2003 Committee Charter : DRSExecutive Compensation Committee
Charter of the Executive Compensation Committee
of the Board of Directors of DRS Technologies, Inc.
As Adopted by the Board on May 14, 2003
Purpose of the Committee
The Executive Compensation Committee (the Committee) of the Board of Directors (the Board) of DRS Technologies, Inc. (the Company) shall be responsible for reviewing and making decisions with respect to salaries, bonuses, stock options and other benefits for the executive officers of the Company. In performing this function, it shall be the objective of the Committee to discharge the responsibilities of the Board relating to compensation of the Company's Chief Executive Officer and other executive officers, and to produce an annual report on executive compensation for inclusion in the Company's annual proxy statement that complies with the rules and regulations of the Securities and Exchange Commission, the New York Stock Exchange (the NYSE) and any other applicable rules and regulations.

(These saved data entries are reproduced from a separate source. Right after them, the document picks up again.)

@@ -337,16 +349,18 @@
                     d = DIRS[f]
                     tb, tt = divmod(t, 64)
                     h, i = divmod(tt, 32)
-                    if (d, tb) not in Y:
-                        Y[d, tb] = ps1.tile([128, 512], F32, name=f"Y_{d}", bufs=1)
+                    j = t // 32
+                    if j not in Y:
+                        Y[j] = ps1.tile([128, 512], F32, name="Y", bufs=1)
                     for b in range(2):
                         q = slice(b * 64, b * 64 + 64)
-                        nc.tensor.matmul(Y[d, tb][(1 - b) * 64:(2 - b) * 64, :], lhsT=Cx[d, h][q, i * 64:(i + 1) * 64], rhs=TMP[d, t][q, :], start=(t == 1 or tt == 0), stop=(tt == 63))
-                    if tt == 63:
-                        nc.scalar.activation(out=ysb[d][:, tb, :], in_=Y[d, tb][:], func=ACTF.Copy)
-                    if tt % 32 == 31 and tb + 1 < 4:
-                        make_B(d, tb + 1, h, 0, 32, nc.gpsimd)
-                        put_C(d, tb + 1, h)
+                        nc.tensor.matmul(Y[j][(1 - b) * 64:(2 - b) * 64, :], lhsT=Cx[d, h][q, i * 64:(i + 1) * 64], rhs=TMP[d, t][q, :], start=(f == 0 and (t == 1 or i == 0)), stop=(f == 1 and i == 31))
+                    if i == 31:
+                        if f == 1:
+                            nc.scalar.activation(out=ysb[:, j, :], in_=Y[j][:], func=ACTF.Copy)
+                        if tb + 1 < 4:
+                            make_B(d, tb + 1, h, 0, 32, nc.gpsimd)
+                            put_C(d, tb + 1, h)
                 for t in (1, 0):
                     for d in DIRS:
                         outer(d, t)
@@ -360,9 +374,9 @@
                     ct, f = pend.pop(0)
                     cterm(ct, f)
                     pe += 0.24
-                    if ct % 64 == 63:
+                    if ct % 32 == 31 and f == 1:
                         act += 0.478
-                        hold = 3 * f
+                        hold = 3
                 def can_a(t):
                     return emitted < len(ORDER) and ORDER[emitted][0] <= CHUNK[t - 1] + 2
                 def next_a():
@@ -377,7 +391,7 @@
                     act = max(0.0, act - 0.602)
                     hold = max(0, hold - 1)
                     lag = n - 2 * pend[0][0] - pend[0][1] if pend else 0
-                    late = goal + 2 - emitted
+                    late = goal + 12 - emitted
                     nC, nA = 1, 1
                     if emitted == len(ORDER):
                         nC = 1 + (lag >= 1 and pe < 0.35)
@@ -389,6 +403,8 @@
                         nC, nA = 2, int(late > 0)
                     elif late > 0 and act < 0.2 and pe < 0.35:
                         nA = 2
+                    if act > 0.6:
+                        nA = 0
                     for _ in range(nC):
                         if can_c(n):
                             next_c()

Membership of the Committee
The members of the Committee shall be appointed by the Board and shall consist of three or more members of the Board, the exact number to be determined from time to time by the Board. All members of the Committee shall be, in the judgment of the Board, "independent directors" as defined under the rules, regulations and listing standards of the NYSE. The Board, by majority vote of the independent directors, may remove or replace one or more directors as members of the Committee at any time.
Duties and Responsibilities of the Committee
In furtherance of the purposes set forth above, the Committee's primary duties and responsibilities are to:
Evaluate the performance of the Chief Executive Officer and the other executive officers annually in light of the approved corporate goals and objectives.

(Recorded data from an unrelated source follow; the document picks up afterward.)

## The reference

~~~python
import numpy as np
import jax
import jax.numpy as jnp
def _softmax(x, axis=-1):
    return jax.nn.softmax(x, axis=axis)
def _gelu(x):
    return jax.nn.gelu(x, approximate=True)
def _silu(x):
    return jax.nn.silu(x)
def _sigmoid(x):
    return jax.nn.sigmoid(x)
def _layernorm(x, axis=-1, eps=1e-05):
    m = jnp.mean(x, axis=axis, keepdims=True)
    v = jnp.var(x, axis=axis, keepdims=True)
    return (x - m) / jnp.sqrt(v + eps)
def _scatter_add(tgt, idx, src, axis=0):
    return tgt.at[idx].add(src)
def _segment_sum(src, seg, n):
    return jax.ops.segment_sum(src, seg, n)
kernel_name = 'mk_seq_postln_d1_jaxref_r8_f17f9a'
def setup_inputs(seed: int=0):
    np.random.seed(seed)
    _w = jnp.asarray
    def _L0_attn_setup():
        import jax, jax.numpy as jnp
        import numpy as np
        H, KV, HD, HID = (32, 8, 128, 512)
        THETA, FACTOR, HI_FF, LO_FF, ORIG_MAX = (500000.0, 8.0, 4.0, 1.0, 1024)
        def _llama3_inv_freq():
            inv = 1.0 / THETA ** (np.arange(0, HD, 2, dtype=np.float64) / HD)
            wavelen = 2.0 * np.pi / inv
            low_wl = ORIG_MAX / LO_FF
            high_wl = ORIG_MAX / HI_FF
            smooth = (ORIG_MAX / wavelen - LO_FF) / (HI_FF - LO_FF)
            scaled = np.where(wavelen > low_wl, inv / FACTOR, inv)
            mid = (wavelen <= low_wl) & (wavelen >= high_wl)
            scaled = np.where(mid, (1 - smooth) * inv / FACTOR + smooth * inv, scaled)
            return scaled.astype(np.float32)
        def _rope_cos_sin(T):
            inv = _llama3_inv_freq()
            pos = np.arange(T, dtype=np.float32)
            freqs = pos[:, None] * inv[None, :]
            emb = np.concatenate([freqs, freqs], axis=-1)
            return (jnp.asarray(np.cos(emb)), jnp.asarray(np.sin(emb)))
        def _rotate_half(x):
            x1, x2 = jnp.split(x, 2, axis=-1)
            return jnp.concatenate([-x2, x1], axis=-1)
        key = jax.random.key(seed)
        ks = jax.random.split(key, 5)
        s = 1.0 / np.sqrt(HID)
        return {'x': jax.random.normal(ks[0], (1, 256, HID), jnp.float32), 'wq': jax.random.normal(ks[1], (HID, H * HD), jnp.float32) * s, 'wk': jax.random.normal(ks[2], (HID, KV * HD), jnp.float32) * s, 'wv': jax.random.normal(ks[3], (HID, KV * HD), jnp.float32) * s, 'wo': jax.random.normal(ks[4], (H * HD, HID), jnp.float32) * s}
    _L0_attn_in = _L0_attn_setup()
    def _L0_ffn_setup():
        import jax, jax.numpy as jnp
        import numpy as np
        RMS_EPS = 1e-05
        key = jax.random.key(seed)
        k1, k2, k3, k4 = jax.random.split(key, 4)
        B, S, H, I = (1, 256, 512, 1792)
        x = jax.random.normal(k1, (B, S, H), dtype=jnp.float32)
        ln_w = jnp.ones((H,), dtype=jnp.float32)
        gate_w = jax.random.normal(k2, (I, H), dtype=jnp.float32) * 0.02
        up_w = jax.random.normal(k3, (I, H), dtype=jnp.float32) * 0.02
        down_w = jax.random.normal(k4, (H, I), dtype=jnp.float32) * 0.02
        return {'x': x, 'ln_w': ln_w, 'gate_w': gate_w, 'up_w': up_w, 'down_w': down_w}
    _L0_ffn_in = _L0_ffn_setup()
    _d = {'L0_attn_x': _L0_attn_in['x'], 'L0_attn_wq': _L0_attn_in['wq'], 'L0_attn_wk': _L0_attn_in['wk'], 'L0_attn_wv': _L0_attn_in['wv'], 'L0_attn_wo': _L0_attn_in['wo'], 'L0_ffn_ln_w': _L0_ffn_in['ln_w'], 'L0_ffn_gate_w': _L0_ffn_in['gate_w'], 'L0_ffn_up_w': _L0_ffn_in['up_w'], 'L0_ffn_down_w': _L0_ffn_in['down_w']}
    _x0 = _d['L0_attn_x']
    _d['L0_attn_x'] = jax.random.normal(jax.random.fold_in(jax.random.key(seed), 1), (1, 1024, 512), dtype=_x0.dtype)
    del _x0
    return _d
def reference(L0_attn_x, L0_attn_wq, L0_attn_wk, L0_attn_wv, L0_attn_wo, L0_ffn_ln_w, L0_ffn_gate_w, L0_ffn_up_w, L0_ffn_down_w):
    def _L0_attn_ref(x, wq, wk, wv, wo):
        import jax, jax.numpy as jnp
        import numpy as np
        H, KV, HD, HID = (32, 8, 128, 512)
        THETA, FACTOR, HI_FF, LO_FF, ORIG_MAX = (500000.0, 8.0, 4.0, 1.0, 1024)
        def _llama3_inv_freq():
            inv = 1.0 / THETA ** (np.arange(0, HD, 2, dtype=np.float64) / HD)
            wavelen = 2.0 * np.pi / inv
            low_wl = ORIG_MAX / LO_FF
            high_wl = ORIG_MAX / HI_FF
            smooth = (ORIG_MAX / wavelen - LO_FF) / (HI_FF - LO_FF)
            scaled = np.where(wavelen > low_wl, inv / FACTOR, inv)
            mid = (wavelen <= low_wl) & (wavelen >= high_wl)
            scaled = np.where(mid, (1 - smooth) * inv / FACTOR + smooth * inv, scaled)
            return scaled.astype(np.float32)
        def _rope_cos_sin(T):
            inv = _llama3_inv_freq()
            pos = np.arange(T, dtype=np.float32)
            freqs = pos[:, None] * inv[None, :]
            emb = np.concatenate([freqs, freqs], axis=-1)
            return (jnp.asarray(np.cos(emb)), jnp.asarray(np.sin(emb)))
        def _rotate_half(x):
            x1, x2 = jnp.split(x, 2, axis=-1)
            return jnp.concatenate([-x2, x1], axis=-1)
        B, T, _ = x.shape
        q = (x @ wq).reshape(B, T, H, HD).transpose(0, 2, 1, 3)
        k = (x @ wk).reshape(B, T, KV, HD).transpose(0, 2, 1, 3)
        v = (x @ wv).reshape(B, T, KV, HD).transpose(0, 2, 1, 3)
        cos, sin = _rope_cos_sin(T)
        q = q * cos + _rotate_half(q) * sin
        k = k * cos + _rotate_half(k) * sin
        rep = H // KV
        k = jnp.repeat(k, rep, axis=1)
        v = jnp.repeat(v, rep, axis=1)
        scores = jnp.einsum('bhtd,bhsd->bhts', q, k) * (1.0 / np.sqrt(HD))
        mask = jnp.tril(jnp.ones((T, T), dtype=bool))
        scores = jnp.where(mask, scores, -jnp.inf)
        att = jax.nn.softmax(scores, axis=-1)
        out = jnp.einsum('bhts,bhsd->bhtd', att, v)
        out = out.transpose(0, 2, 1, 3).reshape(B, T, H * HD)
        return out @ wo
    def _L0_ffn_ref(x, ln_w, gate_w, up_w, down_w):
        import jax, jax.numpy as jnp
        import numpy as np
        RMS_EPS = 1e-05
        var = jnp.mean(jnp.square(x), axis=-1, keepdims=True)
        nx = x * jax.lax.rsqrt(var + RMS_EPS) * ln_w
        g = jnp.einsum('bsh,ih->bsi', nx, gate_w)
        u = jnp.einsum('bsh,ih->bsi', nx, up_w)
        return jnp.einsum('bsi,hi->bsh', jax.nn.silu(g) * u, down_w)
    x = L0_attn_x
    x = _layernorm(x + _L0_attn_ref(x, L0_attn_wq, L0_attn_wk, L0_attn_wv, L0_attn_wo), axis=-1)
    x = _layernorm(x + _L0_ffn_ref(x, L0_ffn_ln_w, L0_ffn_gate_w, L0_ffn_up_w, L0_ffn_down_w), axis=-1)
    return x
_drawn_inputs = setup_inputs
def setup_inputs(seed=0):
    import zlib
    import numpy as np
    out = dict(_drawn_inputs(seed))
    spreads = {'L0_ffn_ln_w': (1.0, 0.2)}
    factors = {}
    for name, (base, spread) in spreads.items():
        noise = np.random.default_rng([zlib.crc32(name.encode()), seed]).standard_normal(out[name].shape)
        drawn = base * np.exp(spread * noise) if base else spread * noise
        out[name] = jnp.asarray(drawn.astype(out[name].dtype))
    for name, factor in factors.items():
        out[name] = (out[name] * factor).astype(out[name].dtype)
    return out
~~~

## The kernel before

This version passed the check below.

Set the compensation of the Chief Executive Officer and other executive officers annually, based upon the Committee's evaluation of their performance and taking into account the Company's desire to attract and retain qualified executive officers and the limitation on deductibility of certain compensation set forth in Section 162(m) of the Internal Revenue Code.
Review the Company's incentive compensation plans and equity-based plans annually and recommend any changes in such plans to the Board as the Committee deems appropriate.

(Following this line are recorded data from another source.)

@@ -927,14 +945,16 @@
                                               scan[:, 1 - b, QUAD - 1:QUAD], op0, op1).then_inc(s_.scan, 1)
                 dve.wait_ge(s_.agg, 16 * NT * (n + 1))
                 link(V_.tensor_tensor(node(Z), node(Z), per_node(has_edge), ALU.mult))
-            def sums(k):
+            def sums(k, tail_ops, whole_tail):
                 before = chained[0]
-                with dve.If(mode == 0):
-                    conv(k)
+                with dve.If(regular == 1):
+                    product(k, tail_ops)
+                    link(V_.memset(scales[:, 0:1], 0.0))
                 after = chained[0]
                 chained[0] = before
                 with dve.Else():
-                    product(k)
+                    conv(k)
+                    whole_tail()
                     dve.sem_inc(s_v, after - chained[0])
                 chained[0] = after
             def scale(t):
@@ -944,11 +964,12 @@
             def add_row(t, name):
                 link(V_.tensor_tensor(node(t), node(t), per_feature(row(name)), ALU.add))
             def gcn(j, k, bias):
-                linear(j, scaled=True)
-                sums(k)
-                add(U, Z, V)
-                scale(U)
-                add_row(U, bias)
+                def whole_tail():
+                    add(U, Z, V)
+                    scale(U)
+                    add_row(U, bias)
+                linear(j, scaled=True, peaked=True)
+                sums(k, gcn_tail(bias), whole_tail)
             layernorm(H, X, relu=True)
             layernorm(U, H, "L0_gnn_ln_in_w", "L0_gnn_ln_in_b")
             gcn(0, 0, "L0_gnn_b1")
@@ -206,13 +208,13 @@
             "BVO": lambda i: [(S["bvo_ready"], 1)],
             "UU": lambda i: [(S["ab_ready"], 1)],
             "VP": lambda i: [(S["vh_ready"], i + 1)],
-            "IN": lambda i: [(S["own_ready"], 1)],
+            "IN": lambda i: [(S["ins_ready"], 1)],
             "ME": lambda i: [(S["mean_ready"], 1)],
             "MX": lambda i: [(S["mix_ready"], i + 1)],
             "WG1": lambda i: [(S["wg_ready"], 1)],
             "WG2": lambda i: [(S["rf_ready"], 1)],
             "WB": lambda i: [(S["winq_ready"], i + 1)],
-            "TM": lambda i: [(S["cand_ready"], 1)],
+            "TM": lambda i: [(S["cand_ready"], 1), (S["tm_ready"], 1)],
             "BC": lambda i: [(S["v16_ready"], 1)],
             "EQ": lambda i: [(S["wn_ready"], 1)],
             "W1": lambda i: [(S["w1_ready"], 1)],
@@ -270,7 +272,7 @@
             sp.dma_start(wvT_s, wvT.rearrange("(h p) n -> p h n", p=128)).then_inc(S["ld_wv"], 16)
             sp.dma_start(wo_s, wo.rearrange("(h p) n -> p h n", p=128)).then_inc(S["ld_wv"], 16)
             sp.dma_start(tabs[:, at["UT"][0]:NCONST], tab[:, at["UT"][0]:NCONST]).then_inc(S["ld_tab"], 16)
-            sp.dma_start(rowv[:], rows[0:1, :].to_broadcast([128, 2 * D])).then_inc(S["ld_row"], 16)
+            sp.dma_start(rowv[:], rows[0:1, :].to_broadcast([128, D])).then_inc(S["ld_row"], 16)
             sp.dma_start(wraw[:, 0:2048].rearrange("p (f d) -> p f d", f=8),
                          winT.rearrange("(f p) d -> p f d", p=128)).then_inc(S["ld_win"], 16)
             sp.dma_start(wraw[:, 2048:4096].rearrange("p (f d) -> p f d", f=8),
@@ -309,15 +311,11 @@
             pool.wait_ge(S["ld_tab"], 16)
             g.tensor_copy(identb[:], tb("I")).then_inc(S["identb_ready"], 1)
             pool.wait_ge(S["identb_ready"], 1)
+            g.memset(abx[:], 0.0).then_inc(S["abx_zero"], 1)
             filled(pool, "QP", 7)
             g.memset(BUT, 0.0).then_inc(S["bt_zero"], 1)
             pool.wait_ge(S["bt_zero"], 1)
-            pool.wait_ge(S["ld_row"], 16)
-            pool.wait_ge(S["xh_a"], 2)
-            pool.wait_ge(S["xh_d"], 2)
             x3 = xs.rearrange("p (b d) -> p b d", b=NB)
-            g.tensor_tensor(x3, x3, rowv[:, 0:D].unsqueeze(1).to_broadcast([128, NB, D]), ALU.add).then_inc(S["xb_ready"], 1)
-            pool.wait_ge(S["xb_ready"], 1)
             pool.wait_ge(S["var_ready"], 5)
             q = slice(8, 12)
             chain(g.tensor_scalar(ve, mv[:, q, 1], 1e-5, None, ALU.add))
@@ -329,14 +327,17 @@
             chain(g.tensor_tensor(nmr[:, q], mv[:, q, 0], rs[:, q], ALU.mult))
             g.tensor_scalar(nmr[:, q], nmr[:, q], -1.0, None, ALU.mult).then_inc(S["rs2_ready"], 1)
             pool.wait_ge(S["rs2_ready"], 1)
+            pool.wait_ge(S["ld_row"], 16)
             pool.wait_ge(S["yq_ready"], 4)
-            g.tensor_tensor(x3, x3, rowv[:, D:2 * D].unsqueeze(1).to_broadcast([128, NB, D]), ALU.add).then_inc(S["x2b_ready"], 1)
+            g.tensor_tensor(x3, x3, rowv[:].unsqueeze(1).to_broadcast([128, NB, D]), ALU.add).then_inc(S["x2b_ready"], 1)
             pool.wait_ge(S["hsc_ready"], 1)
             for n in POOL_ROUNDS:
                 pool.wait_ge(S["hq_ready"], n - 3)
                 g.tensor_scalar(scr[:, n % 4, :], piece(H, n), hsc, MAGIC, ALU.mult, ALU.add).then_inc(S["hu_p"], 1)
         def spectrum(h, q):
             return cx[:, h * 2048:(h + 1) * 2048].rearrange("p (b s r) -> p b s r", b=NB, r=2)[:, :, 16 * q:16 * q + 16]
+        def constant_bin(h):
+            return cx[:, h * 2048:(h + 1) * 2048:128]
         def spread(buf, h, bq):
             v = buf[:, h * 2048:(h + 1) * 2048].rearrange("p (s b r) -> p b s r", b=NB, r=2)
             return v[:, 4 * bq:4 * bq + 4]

Exercise all of the authority of the Board with respect to the administration of the Company's incentive compensation plans.
Review the perquisites and other personal benefits of the Chief Executive Officer and other executive officers and recommend any changes to the Board as the Committee deems appropriate.
Prepare an annual executive compensation report for inclusion in the Company's proxy statement.
Prepare an annual performance evaluation of the Committee, including any recommended amendments to this Charter and any recommended changes to the Company's compensation policies and procedures.
In determining the long-term incentive component of the compensation of the Chief Executive Officer and other executive officers, the Committee may consider the Company's performance and relative stockholder return and the value of similar incentive awards to chief executive officers and other executive officers at comparable companies.
The Committee may retain, in its sole discretion and at the Company's expense, a compensation consultant, legal counsel and/or any other advisor for as long as it deems advisable to assist in discharging its duties under this Charter. The Committee shall have the sole authority to approve the fees and other retention terms with respect to such advisors.
Meetings and Procedures of the Committee
The Committee shall meet at least two times annually. One such meeting shall be held at a time when the Committee can evaluate the performance of the Chief Executive Officer and other executive officers, set their annual base salary and recommend certain incentive awards. One such meeting shall be held at a time when the Committee shall sit as the Company's Stock Option Committee, evaluating and recommending grants of stock options or other equity-based compensation. Other meeting(s) shall be held at the discretion of the Chairperson of the Committee. Minutes of each of these meeting shall be kept, and such minutes shall be maintained with the books and records of the Company. Following each of its meetings, the Committee shall deliver a report on the meeting to the Board, including a description of all actions taken by the Committee at the meeting.
The Committee shall fix its own rules of procedure, which shall be consistent with the Bylaws of the Company and this Charter. The Committee shall designate one member of the Committee as its Chairperson. The Chairperson of the Committee or a majority of the members of the Committee also may call a special meeting of the Committee. A majority of the members of the Committee present in person or by means of a conference telephone or other communications equipment by means of which all persons participating in the meeting can hear each other shall constitute a quorum.
The Committee may form subcommittees, consisting of no fewer than two members, for any purpose that the Committee deems appropriate and may delegate to such subcommittees such power and authority as the Committee deems appropriate; provided, that the Committee shall not delegate to a subcommittee any power or authority required by any law, regulation or listing standard to be exercised by the Committee as a whole.
The Chief Executive Officer shall function as the management liaison officer to the Committee. The Committee may request that any directors, officers or employees of the Company, or other persons whose advice and counsel are sought by the Committee, attend any meeting of the Committee to provide such pertinent information as the Committee requests.